As educators, we often rely on simplified classroom texts to make complex topics accessible for less seasoned and younger readers. But over the past two-three years, one of my biggest concerns when using AI for my classroom has been how much nuance is lost in the process—especially when it comes to historical topics involving discrimination and systemic injustice.
Tools meant to help us scaffold texts can sometimes be accidentally racist because they reinforce oversimplified or even misleading narratives. In particular, I’ve seen AI-generated leveled texts erase important context around institutional racism in the name of lowering the reading level.
After attending ISTE this year, I felt like the tools had matured enough to run a new test.
SPOILER ALERT: Overall, Diffit gave me an article I could be comfortable sharing with students but it was longer than the original to keep the context but lower the reading level. Chat GPT did a nice job that was less comprehensive but still solid while BrainFreeze kept all the important context but at a reading level that would still need additional scaffolding. Sadly Brisk, which has been a favorite tool for other tasks, came out at the bottom.
What I Did:
I used a Library of Congress article about Rosa Parks—one that highlights her decades of civil rights activism beyond the famous moment on the bus—and asked several AI tools to rewrite it at a 4th grade reading level. Then I analyzed the results with support from Claude, one of the leading large language models, to help compare tone, nuance, and depth. I also ran each output through Lexile.com’s analyzer to get a clearer picture of the readability levels.
Key Takeaways:
1. Many tools oversimplify history to focus only on the bus boycott.
Most tools zoomed in on Rosa Parks’ decision to stay seated and skipped over her broader activism before, after and even during the Montgomery Bus Boycott. In doing so, they not only minimized Mrs. Parks’ lifelong contributions but also flattened the story of institutional racism. Some even suggested that segregation ended cleanly after one event and a Supreme Court decision—undermining the ongoing resistance and activism that followed.
2. Length matters more than you think.
Most rewritten versions came back at about 400–600 characters. One exception was Diffit, which produced a much longer version (around 1,500 characters) that preserved far more context. It’s a reminder: if you want to keep depth, a longer passage may be necessary once the language is simplified.
3. “4th grade level” means different things to different tools.
The Lexile levels varied significantly, and effective readability also depended on how much background knowledge and emotional maturity the text required. Some outputs hit lower lexile scores but still demanded quite a bit of inference. Claude helped assess reading level with attention to both cognitive and contextual demands, similar to how you might use Fountas & Pinnell levels in your own classroom.
4. Tool design really impacts classroom usability.
Not all tools were created equal when it came to ease of use. Some required manual copying and pasting, which led to formatting headaches. Diffit was the only tool that pulled an image from the original article and included vocabulary support and summaries automatically. These features made it far more classroom-ready.
What I Found:

- Diffit: Best balance of readability and depth—but much longer. Ideal if you’re willing to give students more text to get better context.
- ChatGPT & BrainFreeze: Strong contenders for balanced tone and scope, especially when word count is limited. They each maintained focus beyond the bus boycott and included clear language and information about broader systemic issues, but came back with higher lexiles.
- School AI, MagicSchool, Gemini and Claude
- Brisk: Had the shortest and most surface-level rewrite. Quick and simple but lost clarity and nuance with a real risk for reinforcing simplified thinking about historical oppression.

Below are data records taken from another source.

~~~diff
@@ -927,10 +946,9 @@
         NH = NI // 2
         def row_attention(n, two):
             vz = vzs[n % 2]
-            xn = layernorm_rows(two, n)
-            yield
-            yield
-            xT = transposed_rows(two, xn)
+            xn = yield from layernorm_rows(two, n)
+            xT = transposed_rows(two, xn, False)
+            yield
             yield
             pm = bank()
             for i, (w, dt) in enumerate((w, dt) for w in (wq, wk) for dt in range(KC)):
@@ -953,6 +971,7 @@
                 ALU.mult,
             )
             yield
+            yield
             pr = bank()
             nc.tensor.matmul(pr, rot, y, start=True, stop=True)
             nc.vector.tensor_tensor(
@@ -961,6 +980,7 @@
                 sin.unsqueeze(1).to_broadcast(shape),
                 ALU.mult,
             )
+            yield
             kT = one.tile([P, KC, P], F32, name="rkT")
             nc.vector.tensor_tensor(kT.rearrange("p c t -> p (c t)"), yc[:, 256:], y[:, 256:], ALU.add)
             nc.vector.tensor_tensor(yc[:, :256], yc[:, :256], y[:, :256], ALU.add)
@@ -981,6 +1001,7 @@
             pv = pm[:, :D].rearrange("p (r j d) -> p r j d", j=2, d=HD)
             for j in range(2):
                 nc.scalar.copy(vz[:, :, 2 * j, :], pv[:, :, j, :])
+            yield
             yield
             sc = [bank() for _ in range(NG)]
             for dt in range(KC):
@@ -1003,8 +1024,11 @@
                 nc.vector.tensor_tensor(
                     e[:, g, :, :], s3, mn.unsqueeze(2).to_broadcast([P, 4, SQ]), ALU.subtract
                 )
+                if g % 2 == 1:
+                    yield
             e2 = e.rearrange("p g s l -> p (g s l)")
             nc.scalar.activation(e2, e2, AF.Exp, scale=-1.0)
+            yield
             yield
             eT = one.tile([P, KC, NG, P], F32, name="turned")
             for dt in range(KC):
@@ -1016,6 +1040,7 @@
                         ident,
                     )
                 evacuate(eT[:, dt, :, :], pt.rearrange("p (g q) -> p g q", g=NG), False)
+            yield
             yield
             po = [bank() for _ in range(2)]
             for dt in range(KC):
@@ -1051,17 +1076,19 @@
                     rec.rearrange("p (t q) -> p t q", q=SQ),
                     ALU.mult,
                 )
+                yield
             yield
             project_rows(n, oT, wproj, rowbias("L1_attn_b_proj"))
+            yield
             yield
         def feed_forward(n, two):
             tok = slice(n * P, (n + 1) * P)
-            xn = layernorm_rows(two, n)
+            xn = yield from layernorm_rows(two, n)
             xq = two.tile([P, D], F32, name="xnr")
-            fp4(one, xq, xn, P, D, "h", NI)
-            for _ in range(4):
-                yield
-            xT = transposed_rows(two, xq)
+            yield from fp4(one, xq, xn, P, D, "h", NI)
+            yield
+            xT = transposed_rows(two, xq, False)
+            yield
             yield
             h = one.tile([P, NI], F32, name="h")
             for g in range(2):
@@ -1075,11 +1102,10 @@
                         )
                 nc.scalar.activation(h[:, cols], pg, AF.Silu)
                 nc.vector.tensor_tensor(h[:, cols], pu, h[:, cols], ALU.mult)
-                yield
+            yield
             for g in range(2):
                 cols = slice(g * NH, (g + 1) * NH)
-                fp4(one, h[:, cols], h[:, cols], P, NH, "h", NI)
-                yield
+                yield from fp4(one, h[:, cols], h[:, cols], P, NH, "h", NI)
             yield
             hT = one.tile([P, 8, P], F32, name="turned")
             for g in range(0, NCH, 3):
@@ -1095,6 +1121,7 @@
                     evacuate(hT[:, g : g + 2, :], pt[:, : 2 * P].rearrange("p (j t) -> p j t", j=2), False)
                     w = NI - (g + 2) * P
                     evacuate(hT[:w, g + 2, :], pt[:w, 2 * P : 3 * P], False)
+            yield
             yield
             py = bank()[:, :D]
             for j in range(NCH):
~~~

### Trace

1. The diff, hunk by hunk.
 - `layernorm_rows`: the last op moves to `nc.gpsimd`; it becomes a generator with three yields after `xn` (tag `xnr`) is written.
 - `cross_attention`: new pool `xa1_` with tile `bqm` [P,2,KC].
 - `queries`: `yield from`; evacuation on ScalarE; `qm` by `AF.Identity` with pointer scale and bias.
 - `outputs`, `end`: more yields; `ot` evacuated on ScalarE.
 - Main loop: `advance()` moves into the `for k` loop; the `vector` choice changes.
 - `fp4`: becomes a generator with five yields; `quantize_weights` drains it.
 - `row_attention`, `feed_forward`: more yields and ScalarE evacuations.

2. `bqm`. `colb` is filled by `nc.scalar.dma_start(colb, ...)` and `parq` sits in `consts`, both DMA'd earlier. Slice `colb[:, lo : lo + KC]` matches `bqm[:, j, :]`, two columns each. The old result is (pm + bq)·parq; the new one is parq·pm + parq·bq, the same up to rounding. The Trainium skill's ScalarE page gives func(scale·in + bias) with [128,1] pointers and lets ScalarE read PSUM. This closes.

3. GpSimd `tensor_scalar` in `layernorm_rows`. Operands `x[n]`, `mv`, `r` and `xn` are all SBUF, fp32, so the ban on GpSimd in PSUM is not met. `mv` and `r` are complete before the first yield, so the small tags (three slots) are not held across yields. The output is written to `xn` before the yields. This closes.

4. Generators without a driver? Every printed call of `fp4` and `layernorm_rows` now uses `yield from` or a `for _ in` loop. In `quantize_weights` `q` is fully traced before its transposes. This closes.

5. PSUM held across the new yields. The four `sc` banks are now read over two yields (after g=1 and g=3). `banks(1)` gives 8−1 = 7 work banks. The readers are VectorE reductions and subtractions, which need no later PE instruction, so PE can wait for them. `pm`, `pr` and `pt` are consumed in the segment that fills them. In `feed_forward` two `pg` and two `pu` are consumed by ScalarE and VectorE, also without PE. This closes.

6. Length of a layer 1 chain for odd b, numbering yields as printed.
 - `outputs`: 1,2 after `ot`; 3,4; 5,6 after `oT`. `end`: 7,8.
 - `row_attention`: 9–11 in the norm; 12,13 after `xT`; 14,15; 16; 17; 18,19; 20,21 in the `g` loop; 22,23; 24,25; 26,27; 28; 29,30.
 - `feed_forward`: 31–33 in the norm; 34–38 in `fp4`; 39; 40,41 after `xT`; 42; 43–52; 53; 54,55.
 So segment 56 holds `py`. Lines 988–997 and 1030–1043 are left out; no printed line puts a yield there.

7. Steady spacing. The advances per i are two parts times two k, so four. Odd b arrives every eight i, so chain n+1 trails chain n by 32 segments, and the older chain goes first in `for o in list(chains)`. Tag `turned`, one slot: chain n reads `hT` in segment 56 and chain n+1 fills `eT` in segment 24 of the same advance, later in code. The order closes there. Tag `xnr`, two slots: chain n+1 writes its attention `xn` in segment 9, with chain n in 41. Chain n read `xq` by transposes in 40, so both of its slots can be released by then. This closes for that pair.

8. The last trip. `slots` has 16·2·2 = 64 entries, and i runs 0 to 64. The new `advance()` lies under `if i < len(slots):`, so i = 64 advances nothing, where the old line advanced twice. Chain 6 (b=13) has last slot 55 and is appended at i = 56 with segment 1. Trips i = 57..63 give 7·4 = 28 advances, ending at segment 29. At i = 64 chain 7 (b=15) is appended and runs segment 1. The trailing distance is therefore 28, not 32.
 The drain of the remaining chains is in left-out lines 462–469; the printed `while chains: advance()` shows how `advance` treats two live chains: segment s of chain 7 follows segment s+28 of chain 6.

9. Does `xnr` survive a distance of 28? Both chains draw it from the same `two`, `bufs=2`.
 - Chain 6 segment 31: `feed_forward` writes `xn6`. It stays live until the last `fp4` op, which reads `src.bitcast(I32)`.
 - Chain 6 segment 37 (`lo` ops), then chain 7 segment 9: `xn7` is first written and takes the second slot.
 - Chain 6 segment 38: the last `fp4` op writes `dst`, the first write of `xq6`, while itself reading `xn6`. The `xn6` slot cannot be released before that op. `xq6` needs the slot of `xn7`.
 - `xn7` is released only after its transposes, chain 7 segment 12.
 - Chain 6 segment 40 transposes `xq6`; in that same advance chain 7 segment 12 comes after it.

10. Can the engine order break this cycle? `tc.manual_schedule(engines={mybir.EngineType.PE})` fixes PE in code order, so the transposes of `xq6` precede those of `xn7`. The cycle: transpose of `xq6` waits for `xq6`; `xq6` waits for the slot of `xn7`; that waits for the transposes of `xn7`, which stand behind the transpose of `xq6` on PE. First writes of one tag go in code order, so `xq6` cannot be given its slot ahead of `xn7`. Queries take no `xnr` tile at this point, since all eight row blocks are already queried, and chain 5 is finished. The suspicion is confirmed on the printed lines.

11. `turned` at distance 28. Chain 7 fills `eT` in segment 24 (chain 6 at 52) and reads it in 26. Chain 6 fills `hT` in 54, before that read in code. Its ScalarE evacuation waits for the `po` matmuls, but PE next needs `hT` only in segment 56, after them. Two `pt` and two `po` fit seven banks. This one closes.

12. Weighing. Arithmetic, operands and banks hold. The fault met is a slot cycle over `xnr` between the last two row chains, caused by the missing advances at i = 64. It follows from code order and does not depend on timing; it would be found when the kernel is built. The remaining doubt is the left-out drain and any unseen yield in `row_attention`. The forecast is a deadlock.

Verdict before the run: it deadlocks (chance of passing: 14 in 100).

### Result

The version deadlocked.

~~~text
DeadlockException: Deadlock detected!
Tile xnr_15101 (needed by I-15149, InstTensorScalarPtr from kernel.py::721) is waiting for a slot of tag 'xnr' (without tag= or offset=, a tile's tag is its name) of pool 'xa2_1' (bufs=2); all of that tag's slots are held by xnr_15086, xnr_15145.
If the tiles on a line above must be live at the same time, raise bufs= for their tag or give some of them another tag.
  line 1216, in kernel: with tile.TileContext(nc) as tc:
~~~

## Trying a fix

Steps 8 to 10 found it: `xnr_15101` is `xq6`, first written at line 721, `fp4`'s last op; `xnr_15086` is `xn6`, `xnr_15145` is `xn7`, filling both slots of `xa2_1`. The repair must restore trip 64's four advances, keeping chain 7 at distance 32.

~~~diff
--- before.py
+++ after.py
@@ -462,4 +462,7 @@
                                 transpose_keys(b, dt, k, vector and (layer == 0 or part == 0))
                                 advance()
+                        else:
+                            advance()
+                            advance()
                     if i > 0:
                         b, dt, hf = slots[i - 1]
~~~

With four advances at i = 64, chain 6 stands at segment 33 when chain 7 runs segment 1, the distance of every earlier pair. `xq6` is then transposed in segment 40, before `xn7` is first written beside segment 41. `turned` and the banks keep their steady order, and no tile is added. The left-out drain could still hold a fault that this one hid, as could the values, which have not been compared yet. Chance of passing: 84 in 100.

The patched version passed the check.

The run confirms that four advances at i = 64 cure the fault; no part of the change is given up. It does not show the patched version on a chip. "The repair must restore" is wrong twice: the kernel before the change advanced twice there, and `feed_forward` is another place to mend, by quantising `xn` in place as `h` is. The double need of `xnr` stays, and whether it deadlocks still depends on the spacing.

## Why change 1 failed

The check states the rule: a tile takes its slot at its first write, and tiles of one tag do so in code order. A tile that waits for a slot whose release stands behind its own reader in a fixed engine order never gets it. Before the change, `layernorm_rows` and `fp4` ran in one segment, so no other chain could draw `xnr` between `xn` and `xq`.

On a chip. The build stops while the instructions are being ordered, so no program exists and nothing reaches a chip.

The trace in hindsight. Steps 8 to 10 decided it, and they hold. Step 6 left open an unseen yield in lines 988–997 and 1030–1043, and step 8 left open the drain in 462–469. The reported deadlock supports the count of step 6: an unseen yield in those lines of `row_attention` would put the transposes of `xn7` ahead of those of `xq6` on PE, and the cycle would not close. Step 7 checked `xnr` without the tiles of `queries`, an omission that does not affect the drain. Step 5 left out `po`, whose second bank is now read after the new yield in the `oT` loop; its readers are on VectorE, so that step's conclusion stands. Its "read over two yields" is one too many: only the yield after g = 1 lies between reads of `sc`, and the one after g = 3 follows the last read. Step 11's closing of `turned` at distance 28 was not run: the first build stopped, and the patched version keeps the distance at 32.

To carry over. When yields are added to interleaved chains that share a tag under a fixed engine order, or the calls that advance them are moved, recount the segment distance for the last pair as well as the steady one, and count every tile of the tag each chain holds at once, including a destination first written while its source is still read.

- After tweaking the outputs manually: BrainFreeze could get to a simpler level but lost historical context. ChatGPT offered the best mix of simplicity and substance after revision.
Ultimately, teaching with AI can be powerful—but it requires careful guardrails and prompt engineering. When simplifying history, we’re not just shortening words. We’re shaping how students understand the world.
Going through this analysis felt so useful that I want to take it to my students. I created my own version of the original article for them to read and they will have a chance to compare the information to various AI tools to foster their AI literacy. This activity is available in my Teachers Pay Teachers Store.
As you explore tools like Diffit, ChatGPT, Brisk, and BrainFreeze, be sure to test for more than just lexile level. Look for whether the soul of the story still shines through. Ask what’s missing—and let your students ask, too.
I hope this gives you a thoughtful starting point as you continue teaching with AI in ways that stay true to our dearest values and pedagogical hopes.